§ **Problem details**: The entries below should be transcribed exactly, every one of them.

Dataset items
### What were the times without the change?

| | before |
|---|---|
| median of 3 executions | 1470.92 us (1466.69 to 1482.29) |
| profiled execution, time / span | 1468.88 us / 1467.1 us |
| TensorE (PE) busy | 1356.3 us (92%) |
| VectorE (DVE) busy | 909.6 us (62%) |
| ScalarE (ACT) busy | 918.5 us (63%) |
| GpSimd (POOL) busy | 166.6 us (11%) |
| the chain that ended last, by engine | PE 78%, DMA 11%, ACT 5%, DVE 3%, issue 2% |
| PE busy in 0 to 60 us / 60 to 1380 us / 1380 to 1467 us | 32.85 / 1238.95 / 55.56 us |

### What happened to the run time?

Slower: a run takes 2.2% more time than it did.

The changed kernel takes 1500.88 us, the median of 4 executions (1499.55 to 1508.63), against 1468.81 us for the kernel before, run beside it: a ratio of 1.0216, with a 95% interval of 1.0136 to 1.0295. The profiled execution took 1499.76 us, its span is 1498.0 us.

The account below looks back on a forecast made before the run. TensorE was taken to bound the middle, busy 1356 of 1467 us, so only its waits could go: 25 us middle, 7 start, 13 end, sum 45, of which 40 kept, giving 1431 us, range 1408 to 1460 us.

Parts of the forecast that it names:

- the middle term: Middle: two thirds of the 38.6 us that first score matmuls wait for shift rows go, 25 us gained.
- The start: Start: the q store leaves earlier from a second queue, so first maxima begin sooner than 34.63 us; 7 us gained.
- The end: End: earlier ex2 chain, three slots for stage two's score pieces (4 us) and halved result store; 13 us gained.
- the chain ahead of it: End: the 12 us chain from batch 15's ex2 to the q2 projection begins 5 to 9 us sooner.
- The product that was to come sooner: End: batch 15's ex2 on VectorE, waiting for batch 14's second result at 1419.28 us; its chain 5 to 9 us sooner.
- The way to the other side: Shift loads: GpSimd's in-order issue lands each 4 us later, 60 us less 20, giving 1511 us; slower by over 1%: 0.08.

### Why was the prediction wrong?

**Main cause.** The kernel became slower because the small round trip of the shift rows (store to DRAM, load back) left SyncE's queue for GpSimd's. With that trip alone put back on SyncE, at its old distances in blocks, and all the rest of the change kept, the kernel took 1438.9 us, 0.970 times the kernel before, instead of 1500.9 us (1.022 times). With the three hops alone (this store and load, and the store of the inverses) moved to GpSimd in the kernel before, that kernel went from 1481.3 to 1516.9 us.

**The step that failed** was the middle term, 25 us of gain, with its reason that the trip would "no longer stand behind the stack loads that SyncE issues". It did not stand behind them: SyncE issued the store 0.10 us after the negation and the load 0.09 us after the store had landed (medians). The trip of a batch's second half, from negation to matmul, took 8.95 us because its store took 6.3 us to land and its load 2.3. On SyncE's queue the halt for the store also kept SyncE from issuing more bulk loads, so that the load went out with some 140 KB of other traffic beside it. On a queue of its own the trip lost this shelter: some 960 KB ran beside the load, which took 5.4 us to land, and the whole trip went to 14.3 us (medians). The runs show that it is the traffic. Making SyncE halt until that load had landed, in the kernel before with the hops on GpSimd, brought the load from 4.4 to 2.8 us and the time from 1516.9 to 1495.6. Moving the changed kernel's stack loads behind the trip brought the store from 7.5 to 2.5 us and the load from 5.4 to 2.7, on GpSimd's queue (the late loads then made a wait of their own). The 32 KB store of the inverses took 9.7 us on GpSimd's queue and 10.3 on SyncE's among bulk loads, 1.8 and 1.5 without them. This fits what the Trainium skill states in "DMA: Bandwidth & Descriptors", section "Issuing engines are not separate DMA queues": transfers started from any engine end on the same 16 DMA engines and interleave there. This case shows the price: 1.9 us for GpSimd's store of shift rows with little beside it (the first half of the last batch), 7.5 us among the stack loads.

§ **Problem solution**:
### What were the times without the change?

| | before |
|---|---|
| median of 3 executions | 1470.92 us (1466.69 to 1482.29) |
| profiled execution, time / span | 1468.88 us / 1467.1 us |
| TensorE (PE) busy | 1356.3 us (92%) |
| VectorE (DVE) busy | 909.6 us (62%) |
| ScalarE (ACT) busy | 918.5 us (63%) |
| GpSimd (POOL) busy | 166.6 us (11%) |
| the chain that ended last, by engine | PE 78%, DMA 11%, ACT 5%, DVE 3%, issue 2% |
| PE busy in 0 to 60 us / 60 to 1380 us / 1380 to 1467 us | 32.85 / 1238.95 / 55.56 us |

### What happened to the run time?

Slower: a run takes 2.2% more time than it did.

The changed kernel takes 1500.88 us, the median of 4 executions (1499.55 to 1508.63), against 1468.81 us for the kernel before, run beside it: a ratio of 1.0216, with a 95% interval of 1.0136 to 1.0295. The profiled execution took 1499.76 us, its span is 1498.0 us.

The account below looks back on a forecast made before the run. TensorE was taken to bound the middle, busy 1356 of 1467 us, so only its waits could go: 25 us middle, 7 start, 13 end, sum 45, of which 40 kept, giving 1431 us, range 1408 to 1460 us.

Parts of the forecast that it names:

- the middle term: Middle: two thirds of the 38.6 us that first score matmuls wait for shift rows go, 25 us gained.
- The start: Start: the q store leaves earlier from a second queue, so first maxima begin sooner than 34.63 us; 7 us gained.
- The end: End: earlier ex2 chain, three slots for stage two's score pieces (4 us) and halved result store; 13 us gained.
- the chain ahead of it: End: the 12 us chain from batch 15's ex2 to the q2 projection begins 5 to 9 us sooner.
- The product that was to come sooner: End: batch 15's ex2 on VectorE, waiting for batch 14's second result at 1419.28 us; its chain 5 to 9 us sooner.
- The way to the other side: Shift loads: GpSimd's in-order issue lands each 4 us later, 60 us less 20, giving 1511 us; slower by over 1%: 0.08.

### Why was the prediction wrong?

**Main cause.** The kernel became slower because the small round trip of the shift rows (store to DRAM, load back) left SyncE's queue for GpSimd's. With that trip alone put back on SyncE, at its old distances in blocks, and all the rest of the change kept, the kernel took 1438.9 us, 0.970 times the kernel before, instead of 1500.9 us (1.022 times). With the three hops alone (this store and load, and the store of the inverses) moved to GpSimd in the kernel before, that kernel went from 1481.3 to 1516.9 us.

**The step that failed** was the middle term, 25 us of gain, with its reason that the trip would "no longer stand behind the stack loads that SyncE issues". It did not stand behind them: SyncE issued the store 0.10 us after the negation and the load 0.09 us after the store had landed (medians). The trip of a batch's second half, from negation to matmul, took 8.95 us because its store took 6.3 us to land and its load 2.3. On SyncE's queue the halt for the store also kept SyncE from issuing more bulk loads, so that the load went out with some 140 KB of other traffic beside it. On a queue of its own the trip lost this shelter: some 960 KB ran beside the load, which took 5.4 us to land, and the whole trip went to 14.3 us (medians). The runs show that it is the traffic. Making SyncE halt until that load had landed, in the kernel before with the hops on GpSimd, brought the load from 4.4 to 2.8 us and the time from 1516.9 to 1495.6. Moving the changed kernel's stack loads behind the trip brought the store from 7.5 to 2.5 us and the load from 5.4 to 2.7, on GpSimd's queue (the late loads then made a wait of their own). The 32 KB store of the inverses took 9.7 us on GpSimd's queue and 10.3 on SyncE's among bulk loads, 1.8 and 1.5 without them. This fits what the Trainium skill states in "DMA: Bandwidth & Descriptors", section "Issuing engines are not separate DMA queues": transfers started from any engine end on the same 16 DMA engines and interleave there. This case shows the price: 1.9 us for GpSimd's store of shift rows with little beside it (the first half of the last batch), 7.5 us among the stack loads.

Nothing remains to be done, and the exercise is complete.